Despite the disincentives, I attended his talk in the Seymour Centre, and found that what he argued was logical and rational, understanding of the Muslim community but also challenging. There was little that I could disagree with. My audience question related to whether his continual reference to democracy - a system that is as flawed as all others if not implemented with appropriate accountability mechanisms and by people who are just - was more about the freedom of choice rather than the system itself. I cited Malaysia, South Africa, Mugabe and various other claimed 'democracies' - even our own corrupt Auburn Council which is currently facing the sack. He agreed wholeheartedly and did not dispute my statement.

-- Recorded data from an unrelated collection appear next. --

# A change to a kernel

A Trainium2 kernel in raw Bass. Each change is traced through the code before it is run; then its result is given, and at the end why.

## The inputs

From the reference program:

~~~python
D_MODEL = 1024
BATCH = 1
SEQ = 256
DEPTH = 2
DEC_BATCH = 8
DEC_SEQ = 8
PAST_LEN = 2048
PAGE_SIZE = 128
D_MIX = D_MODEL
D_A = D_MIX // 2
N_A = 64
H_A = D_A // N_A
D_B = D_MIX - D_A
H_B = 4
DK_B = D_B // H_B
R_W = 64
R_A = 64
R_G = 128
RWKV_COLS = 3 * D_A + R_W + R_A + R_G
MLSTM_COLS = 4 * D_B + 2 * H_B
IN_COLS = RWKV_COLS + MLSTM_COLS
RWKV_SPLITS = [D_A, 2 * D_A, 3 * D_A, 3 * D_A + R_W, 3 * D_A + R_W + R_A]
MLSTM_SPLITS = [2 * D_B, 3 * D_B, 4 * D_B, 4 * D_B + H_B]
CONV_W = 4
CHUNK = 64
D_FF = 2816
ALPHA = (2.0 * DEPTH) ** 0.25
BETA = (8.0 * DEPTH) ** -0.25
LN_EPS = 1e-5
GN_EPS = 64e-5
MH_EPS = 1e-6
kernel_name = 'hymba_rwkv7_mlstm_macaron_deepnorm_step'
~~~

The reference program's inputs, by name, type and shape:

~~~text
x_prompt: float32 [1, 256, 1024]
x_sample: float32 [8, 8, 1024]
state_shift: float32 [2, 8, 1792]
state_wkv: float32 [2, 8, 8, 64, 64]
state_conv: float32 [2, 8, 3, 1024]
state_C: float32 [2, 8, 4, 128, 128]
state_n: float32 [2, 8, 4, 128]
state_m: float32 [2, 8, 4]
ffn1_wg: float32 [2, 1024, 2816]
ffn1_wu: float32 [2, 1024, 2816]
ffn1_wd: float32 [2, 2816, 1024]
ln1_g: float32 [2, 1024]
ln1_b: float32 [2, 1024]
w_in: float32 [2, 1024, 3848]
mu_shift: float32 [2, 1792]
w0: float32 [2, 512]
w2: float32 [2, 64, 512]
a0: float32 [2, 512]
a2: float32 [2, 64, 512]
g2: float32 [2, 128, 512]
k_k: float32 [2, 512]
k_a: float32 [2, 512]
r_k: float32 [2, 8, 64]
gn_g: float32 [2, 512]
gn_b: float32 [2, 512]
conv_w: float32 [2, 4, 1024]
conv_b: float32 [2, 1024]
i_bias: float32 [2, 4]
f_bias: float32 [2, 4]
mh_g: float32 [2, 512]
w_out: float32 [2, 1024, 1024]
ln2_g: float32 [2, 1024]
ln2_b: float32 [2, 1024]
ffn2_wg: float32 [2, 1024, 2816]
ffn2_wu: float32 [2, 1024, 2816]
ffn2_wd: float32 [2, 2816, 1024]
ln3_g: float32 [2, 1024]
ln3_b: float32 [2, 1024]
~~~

The evening was a pleasant one and I had the opportunity to chat with many of those who attended, being one of the few Muslim community 'representatives' who could respond to queries and concerns of my fellow audience members, even being approached as I walked the streets to the station.
This highlights to me a huge problem that we have within our community. It's so difficult for many of our community to engage with realistic criticism of how Islam appears. So quick to be judgemental and call out Islamophobia - which does exist and I also am the target of trolls - we are less available to engage with discussing the ideas that underpin fear of Islam, of Shariah and those who claim Islam as their own while committing unconscionable violence to others. Many of us are so focussed on defence that we don't actually understand that theocracy is not something that historically Muslim civilisations have practiced. We haven't engaged at a grassroots level about the practicalities of when and how we should go to war, on what principles, what really is justice and what a 21st century system of governance in a Muslim majority country should look like.

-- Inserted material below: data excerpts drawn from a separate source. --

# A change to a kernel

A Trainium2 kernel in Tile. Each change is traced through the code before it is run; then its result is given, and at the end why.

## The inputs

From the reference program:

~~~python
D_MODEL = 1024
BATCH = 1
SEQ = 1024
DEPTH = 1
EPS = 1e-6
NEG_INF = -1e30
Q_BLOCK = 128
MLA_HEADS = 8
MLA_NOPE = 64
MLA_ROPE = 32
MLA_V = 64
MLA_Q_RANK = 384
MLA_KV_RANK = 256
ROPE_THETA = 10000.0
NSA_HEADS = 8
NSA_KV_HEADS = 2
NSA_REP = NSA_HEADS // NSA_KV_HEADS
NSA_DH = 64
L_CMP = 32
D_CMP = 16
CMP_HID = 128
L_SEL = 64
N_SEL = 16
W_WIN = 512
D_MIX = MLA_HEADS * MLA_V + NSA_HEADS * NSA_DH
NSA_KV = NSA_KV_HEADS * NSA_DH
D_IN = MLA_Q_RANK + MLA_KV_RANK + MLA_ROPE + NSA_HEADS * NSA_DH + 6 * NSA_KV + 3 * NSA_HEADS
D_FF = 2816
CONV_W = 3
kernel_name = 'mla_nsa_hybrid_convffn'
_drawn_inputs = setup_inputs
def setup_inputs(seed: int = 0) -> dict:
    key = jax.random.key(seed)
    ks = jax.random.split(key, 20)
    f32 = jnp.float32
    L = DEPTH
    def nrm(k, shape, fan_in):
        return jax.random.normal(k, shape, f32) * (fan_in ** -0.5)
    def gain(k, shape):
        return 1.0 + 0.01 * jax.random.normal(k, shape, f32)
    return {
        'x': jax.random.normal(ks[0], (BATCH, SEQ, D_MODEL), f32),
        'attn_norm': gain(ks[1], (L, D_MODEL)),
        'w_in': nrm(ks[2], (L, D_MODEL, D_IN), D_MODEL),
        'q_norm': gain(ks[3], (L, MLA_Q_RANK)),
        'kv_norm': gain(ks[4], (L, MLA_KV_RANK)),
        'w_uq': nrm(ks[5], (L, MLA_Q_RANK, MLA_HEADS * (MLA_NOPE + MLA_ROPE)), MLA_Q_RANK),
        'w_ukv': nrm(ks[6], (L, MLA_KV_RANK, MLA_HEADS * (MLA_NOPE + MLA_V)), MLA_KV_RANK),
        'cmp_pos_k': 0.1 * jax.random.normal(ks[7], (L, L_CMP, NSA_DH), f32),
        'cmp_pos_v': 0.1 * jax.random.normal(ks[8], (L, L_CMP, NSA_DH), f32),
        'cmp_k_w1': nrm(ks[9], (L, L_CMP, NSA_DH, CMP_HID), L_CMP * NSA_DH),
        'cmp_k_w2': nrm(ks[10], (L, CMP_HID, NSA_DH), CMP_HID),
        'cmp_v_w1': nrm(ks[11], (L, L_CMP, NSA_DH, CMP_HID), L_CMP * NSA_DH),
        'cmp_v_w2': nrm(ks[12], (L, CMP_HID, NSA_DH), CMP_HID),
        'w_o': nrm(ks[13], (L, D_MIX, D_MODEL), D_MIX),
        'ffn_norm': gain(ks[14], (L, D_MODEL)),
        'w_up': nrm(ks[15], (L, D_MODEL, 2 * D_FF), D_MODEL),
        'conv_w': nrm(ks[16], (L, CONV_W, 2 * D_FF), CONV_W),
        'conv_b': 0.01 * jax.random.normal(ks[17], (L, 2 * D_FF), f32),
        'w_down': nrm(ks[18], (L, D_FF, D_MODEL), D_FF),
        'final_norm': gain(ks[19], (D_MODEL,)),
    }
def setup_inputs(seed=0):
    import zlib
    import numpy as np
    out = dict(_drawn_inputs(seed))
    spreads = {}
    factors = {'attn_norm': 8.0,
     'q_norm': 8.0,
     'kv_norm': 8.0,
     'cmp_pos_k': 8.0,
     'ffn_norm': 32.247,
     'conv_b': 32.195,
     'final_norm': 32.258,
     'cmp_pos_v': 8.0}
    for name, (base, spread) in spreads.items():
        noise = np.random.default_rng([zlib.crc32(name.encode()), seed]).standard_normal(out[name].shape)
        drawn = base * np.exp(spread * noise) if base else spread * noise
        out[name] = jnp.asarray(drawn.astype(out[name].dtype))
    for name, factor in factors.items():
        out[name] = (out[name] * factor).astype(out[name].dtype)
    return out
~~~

As a community we pine for a romantic notion of a Caliphate where a Muslim ruler will enact laws based on the Shariah. The fact that historically most rulers were Sultans and or hereditary monarchies is conveniently ignored. The fact that the most successful Islamic civilisations had the ruler, and therefore holder of power, separated from the systems of justice developed by Islamic scholars (our modern day separation of powers) is also seldom discussed. It seems that we have combined the governance of the very last and most noble Prophet of God (may Allah grant him abundant blessings and peace) with the foretold Mahdi who will lead an army against gross injustice, without considering the mundane and practical aspects of a just system of statehood in the modern world that does not deny 'modern' human rights and led by a capable Muslim (and team) who is neither Prophet nor Mahdi, but is accountable to all of the State's citizens - of all persuasions.

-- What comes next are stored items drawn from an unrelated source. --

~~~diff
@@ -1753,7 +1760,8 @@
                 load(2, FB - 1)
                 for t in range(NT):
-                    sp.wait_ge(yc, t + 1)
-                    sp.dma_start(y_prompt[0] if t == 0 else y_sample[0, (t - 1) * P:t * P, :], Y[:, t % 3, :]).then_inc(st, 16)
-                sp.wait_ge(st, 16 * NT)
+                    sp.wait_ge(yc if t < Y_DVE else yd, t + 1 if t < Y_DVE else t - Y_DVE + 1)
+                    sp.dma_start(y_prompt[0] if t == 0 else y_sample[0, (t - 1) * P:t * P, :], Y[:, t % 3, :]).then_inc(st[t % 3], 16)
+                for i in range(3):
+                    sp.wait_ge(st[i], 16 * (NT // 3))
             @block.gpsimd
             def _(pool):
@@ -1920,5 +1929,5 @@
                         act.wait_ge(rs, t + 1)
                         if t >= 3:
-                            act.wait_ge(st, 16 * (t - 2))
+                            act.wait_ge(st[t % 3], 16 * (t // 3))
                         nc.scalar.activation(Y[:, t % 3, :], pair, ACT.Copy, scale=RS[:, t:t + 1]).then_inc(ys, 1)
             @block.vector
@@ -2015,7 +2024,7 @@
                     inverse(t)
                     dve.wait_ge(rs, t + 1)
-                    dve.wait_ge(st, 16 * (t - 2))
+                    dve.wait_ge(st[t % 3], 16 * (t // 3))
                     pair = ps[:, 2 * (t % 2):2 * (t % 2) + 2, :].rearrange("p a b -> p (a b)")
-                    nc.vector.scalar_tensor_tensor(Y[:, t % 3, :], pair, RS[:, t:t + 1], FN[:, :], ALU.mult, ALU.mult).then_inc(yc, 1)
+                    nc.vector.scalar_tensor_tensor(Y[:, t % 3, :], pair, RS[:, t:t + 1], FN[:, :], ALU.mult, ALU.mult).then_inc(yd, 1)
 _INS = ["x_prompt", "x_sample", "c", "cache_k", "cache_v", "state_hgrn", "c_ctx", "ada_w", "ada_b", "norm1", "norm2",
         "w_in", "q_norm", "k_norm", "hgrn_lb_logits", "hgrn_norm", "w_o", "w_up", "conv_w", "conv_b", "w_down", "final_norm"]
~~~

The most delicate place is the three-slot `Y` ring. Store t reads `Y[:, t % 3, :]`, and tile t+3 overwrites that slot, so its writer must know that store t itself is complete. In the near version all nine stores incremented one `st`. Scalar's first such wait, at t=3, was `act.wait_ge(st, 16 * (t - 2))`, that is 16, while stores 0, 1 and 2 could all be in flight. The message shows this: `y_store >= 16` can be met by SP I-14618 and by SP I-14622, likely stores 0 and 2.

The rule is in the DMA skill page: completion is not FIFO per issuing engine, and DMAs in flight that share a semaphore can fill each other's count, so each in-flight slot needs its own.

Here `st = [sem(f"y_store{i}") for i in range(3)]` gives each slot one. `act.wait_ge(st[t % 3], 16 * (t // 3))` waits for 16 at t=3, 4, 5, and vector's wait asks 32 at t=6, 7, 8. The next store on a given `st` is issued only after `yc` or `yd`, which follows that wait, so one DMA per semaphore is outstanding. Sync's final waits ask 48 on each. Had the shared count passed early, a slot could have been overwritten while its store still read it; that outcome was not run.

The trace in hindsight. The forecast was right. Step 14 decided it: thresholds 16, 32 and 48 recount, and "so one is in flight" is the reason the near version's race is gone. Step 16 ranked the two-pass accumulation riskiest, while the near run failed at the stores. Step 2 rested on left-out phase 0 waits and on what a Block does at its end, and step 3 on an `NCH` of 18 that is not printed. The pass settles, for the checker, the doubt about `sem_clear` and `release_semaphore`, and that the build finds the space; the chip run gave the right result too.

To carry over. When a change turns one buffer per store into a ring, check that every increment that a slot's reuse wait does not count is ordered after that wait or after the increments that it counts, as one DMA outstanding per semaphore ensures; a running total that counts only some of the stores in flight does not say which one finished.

We have a new generation of Western Muslims who understand their neighbours aspirations and desires for freedom of choice and for accountability of governance. We are quick to claim those same aspirations when it relates to our own needs. Many of this new generation have the education and intelligence to respond to the challenges of the likes of Maajid Nawaz. We have public debates on important issues. Discussions and challenges are rife in Social Media. As Muslims we all adhere to the belief that our religion has the answers - all the answers. If this is not going to be just blind faith, then we need to call on our scholars to articulate this truth more clearly, and develop meaningful responses to our critics whether internal or external. With their critical probing, perhaps we can finally begin to develop a realistic and practical vision of a just future based on Islam that is more than a mythical Caliphate, and cannot be hijacked for violent political ends.